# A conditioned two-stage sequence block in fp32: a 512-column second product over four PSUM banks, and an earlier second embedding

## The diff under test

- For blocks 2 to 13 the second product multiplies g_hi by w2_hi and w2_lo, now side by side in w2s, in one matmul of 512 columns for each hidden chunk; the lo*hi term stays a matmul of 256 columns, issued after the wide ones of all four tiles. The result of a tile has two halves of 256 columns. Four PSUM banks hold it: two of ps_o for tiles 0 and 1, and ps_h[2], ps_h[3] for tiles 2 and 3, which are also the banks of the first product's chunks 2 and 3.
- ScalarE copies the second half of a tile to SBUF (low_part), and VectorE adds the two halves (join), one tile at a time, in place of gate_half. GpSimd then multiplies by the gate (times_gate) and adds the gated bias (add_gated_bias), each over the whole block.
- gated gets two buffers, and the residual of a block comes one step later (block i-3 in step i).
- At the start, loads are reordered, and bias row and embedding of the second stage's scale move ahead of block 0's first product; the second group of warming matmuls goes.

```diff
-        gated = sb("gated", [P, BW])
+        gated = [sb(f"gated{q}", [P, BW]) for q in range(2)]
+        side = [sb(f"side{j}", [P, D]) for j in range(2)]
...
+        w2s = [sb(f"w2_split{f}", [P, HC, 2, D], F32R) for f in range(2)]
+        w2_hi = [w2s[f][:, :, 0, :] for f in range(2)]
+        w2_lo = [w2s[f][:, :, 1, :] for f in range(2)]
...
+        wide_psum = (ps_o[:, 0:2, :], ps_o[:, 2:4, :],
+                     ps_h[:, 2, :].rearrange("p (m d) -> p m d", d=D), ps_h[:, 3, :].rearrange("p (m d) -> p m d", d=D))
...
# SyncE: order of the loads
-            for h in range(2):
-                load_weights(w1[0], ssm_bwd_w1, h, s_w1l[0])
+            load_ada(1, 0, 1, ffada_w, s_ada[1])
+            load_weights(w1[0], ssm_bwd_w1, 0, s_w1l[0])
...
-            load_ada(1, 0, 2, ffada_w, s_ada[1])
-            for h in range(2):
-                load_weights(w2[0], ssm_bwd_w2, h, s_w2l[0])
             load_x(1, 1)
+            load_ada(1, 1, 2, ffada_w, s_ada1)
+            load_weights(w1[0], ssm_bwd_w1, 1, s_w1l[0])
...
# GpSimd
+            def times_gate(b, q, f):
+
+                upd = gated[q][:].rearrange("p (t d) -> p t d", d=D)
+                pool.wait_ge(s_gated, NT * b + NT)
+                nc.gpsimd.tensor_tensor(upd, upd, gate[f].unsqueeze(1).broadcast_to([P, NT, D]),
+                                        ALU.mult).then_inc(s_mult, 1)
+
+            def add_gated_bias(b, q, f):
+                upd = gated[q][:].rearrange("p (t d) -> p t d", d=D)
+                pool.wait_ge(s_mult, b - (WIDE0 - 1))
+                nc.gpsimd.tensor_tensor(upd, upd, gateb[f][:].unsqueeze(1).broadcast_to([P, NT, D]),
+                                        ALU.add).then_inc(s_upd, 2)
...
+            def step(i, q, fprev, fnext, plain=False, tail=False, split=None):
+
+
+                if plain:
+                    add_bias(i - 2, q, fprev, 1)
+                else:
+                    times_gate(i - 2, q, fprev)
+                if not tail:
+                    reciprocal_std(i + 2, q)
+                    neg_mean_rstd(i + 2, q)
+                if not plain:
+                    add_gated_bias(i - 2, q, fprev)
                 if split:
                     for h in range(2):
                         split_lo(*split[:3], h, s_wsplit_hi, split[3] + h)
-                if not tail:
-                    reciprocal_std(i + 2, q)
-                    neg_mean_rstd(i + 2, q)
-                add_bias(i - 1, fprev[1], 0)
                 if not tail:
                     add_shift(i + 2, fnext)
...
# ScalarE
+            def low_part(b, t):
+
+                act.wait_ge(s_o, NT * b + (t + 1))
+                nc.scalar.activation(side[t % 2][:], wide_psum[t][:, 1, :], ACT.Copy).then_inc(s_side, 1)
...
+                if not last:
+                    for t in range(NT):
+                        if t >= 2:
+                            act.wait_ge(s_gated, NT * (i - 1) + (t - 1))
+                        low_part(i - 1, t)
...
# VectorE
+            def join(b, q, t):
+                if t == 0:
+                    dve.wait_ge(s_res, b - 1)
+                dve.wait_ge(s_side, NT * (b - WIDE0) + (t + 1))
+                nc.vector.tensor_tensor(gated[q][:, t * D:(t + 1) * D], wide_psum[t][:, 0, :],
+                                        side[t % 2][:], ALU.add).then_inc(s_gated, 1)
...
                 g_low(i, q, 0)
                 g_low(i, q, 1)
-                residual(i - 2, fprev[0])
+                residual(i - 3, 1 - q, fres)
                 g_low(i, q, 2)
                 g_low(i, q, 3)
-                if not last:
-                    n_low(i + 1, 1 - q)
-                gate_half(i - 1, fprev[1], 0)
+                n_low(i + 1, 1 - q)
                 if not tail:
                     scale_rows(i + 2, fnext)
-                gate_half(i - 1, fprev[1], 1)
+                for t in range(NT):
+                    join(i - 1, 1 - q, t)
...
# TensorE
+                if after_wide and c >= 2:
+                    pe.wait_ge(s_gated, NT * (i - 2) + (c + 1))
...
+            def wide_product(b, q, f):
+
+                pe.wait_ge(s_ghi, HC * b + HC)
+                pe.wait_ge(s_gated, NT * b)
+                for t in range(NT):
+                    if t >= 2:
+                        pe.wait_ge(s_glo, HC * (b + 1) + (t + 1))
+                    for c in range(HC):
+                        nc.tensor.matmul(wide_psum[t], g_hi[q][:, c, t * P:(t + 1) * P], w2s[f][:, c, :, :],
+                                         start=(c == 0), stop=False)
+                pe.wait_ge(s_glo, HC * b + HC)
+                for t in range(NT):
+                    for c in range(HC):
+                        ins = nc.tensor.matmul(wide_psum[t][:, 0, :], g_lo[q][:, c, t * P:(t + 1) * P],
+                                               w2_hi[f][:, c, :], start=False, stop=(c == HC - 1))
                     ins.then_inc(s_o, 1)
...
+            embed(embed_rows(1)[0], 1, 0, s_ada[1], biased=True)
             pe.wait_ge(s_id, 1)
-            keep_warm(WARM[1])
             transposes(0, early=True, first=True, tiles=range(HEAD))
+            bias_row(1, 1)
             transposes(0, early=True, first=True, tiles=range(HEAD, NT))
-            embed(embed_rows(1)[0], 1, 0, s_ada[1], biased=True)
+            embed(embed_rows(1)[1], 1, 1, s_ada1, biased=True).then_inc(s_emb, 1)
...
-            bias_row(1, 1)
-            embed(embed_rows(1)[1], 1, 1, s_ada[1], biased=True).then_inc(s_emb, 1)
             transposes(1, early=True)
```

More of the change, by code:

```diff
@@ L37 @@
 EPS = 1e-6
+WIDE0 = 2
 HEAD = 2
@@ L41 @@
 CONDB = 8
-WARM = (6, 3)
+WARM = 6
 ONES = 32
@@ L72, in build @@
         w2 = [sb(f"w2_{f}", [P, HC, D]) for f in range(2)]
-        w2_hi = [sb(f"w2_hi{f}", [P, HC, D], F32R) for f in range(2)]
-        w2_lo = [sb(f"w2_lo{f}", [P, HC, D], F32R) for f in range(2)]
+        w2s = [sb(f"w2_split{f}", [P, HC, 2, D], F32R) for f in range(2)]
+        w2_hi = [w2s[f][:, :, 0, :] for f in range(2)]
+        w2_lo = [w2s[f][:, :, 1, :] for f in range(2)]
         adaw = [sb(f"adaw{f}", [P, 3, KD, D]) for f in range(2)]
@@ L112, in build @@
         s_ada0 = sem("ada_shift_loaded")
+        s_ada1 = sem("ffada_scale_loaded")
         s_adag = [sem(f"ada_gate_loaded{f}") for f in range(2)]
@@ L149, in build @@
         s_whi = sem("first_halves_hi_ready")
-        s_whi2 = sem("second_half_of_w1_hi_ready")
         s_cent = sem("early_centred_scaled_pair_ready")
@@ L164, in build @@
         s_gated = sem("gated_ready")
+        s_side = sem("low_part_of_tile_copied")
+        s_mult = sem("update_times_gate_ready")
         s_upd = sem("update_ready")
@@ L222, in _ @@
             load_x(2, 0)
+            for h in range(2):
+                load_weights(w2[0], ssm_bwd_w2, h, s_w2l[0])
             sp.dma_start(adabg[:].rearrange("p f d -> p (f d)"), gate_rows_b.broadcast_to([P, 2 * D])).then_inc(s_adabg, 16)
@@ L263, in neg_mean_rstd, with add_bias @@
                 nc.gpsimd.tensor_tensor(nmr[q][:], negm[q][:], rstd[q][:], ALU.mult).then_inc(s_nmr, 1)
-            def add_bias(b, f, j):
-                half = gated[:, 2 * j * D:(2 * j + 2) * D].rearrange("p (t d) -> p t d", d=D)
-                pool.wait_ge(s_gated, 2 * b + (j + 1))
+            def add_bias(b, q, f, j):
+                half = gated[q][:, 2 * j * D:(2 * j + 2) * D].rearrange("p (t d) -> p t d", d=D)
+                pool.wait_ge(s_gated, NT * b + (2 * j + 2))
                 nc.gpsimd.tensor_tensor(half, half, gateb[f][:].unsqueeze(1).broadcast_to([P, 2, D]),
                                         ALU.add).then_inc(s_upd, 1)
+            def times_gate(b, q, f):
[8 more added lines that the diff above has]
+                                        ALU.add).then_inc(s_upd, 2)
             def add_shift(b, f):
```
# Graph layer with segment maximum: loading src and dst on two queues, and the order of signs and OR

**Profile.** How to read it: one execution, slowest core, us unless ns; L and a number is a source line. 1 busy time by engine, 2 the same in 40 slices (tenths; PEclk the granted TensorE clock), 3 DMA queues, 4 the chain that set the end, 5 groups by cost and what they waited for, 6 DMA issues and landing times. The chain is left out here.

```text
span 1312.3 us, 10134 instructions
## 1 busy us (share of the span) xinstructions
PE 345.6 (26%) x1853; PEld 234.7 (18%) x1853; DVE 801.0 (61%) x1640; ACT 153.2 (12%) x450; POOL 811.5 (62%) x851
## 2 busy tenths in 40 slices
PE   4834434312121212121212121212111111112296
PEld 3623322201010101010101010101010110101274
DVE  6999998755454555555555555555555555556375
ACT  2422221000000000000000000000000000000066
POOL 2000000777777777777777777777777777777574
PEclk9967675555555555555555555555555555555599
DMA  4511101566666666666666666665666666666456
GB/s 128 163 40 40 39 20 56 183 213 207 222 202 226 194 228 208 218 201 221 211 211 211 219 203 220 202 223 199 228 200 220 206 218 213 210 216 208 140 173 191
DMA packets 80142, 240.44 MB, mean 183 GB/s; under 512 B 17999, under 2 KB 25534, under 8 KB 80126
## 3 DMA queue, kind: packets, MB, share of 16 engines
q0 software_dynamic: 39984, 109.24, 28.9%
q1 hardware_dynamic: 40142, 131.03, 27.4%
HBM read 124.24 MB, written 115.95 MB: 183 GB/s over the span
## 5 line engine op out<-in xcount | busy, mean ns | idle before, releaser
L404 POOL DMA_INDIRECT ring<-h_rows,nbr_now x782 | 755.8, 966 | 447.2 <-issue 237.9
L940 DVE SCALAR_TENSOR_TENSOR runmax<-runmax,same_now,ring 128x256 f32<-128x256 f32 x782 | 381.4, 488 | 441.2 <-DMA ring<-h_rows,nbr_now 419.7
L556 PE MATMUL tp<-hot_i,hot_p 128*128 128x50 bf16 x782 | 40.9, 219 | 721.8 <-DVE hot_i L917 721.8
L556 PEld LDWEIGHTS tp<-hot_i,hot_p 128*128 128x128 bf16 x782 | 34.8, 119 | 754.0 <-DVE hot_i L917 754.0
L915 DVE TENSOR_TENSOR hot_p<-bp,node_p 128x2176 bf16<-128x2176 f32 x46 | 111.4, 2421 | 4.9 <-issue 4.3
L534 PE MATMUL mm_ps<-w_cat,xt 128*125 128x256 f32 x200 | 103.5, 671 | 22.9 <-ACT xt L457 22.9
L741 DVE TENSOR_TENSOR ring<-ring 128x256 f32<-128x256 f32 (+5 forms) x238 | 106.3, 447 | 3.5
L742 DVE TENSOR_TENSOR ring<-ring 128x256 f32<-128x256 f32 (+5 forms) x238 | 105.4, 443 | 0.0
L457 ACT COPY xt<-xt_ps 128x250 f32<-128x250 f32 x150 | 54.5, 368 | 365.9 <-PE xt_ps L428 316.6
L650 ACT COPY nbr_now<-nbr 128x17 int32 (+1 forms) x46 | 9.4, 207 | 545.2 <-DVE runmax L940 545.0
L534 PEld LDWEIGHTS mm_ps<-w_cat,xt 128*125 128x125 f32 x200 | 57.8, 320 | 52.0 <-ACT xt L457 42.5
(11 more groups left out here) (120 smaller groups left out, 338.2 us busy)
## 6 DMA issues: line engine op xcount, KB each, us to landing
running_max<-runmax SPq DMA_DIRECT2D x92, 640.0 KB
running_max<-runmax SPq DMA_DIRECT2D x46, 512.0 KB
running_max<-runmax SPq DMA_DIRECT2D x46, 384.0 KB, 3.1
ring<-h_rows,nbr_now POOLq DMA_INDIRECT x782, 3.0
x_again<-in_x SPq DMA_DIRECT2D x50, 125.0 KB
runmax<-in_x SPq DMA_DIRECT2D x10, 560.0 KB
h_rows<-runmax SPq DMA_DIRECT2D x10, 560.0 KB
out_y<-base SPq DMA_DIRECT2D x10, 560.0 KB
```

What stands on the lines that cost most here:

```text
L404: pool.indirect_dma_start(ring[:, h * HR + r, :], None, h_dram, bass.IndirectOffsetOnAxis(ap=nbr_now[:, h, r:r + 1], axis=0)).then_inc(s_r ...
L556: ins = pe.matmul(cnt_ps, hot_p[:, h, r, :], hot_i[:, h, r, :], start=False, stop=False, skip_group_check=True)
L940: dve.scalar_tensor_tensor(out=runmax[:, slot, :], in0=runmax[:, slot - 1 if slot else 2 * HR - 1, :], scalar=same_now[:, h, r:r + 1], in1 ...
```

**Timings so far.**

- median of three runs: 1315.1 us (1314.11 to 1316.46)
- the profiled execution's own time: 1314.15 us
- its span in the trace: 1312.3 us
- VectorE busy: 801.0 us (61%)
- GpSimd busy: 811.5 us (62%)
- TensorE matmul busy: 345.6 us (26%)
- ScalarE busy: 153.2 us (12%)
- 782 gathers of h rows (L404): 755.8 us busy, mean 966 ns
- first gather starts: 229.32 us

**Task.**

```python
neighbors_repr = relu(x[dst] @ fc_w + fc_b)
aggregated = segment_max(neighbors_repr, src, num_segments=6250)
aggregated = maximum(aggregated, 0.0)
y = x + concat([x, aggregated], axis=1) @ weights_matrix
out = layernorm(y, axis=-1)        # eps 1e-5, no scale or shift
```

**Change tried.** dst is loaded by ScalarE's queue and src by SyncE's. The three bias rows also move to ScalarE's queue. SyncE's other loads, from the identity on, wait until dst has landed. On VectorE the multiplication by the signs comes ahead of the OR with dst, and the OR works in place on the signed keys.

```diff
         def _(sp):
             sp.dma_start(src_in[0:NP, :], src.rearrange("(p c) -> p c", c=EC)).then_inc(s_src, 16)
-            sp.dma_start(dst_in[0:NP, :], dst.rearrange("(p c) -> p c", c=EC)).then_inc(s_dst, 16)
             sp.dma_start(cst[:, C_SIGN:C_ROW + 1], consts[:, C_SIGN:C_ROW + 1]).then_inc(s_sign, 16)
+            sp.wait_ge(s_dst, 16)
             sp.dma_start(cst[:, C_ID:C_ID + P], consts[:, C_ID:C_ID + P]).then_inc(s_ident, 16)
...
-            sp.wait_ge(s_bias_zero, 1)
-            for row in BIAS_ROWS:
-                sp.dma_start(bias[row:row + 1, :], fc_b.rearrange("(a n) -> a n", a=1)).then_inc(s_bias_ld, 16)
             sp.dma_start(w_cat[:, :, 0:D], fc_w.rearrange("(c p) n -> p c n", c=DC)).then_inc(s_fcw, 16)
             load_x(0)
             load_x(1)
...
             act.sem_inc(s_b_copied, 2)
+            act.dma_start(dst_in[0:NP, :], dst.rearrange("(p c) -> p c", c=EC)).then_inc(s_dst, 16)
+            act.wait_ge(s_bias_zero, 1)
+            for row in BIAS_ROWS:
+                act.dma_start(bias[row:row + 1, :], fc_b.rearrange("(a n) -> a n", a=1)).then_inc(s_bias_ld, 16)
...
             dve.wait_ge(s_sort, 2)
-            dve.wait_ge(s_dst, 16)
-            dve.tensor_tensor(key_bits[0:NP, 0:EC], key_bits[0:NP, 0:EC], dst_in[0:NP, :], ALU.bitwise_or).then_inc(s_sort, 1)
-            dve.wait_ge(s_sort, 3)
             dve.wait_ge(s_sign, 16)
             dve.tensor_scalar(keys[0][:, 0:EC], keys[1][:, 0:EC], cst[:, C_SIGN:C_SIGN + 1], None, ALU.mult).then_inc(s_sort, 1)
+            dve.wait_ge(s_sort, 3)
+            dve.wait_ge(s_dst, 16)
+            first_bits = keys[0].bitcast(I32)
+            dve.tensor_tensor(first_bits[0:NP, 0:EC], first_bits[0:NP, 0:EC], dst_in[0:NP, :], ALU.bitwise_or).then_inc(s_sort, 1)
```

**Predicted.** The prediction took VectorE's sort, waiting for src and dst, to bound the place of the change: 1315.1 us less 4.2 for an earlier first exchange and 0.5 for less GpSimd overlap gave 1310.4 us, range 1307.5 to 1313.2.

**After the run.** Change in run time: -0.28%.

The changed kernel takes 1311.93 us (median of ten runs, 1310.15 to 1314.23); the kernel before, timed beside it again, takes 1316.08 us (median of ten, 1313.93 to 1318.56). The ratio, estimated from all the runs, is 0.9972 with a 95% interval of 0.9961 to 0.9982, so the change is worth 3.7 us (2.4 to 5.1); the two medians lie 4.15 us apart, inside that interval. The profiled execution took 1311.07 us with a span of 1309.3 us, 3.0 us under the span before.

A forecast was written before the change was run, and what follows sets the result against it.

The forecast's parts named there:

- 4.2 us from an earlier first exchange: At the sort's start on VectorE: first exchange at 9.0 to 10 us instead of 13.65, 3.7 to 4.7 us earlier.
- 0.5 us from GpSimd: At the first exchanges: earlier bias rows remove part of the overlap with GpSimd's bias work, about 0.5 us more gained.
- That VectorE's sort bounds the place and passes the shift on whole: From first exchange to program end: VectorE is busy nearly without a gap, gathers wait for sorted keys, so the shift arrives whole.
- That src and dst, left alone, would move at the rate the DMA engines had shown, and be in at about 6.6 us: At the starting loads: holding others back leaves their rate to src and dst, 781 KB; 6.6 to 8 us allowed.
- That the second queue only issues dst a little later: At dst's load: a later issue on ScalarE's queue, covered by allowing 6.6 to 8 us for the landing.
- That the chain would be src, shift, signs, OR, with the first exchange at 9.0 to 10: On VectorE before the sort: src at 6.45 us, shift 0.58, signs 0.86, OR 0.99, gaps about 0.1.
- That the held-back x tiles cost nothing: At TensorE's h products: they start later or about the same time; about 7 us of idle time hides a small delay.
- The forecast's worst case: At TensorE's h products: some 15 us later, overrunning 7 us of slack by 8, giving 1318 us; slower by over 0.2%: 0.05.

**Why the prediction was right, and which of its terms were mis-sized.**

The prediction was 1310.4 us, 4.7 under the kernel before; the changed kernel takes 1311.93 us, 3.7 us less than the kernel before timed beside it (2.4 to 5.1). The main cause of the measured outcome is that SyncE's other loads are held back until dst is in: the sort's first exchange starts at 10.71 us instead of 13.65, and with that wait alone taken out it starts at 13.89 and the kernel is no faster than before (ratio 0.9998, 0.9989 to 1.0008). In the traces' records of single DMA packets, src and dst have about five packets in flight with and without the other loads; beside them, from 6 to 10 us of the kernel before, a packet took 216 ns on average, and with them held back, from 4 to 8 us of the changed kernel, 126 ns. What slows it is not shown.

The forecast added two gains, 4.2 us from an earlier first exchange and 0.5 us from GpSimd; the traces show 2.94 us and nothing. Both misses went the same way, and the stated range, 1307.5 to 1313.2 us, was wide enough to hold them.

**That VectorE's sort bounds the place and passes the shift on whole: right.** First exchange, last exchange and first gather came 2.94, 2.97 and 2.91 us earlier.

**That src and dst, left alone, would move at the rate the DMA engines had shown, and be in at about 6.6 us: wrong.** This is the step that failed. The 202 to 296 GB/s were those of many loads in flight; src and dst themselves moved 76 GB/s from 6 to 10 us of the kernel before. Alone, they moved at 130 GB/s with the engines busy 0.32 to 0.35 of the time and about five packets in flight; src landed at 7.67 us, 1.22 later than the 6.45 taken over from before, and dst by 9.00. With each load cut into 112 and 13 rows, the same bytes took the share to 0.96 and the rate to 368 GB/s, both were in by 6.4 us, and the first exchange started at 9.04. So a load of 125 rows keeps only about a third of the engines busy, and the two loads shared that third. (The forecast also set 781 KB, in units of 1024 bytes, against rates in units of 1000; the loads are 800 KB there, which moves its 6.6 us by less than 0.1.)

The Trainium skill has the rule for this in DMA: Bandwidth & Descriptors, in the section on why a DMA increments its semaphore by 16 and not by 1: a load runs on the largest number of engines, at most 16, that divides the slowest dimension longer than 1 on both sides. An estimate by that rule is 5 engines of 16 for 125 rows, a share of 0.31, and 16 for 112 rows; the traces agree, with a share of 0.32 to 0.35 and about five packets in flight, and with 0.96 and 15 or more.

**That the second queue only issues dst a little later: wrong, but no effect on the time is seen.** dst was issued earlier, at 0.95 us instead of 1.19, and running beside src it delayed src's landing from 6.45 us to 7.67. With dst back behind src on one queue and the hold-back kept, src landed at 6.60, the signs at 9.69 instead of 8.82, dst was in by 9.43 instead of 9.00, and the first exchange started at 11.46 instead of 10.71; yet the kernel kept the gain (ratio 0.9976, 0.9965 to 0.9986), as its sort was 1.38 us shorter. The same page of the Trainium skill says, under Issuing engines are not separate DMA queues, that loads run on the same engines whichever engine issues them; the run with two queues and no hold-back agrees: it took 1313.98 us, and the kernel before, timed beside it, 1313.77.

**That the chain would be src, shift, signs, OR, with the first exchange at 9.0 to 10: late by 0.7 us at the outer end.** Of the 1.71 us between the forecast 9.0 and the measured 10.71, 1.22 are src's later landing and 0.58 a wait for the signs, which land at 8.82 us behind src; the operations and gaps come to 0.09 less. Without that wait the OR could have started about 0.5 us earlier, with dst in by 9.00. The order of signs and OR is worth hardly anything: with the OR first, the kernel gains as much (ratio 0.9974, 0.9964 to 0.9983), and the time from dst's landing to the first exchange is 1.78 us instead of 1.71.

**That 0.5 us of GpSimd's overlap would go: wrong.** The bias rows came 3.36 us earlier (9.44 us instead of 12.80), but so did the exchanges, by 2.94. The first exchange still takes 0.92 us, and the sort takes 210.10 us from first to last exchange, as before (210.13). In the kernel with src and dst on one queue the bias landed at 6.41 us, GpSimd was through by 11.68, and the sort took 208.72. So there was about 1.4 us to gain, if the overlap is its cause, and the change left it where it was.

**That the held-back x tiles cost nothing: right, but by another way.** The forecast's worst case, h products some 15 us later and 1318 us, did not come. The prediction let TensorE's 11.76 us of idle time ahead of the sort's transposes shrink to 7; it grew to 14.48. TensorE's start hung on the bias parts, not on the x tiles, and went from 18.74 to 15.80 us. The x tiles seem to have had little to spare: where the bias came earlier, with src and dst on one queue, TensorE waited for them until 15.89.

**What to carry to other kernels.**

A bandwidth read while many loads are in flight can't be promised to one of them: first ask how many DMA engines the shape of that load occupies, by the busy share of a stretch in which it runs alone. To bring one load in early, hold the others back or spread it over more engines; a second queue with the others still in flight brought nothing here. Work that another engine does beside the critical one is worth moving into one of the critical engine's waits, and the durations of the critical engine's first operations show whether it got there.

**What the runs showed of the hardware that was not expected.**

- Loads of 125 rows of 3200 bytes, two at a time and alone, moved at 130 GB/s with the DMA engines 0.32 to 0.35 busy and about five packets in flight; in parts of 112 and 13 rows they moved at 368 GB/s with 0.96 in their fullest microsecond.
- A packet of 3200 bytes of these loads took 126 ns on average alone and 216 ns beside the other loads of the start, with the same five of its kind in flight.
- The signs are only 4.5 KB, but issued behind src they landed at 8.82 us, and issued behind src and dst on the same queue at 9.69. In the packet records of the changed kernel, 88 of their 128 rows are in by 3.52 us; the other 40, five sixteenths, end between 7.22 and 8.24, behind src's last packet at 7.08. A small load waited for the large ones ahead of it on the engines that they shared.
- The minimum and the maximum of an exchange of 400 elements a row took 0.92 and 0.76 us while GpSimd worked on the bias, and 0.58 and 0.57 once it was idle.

§ Task prompt
From the material above, return every line that contains "fnext".

§ Answer below
+            def step(i, q, fprev, fnext, plain=False, tail=False, split=None):
                     add_shift(i + 2, fnext)
                     scale_rows(i + 2, fnext)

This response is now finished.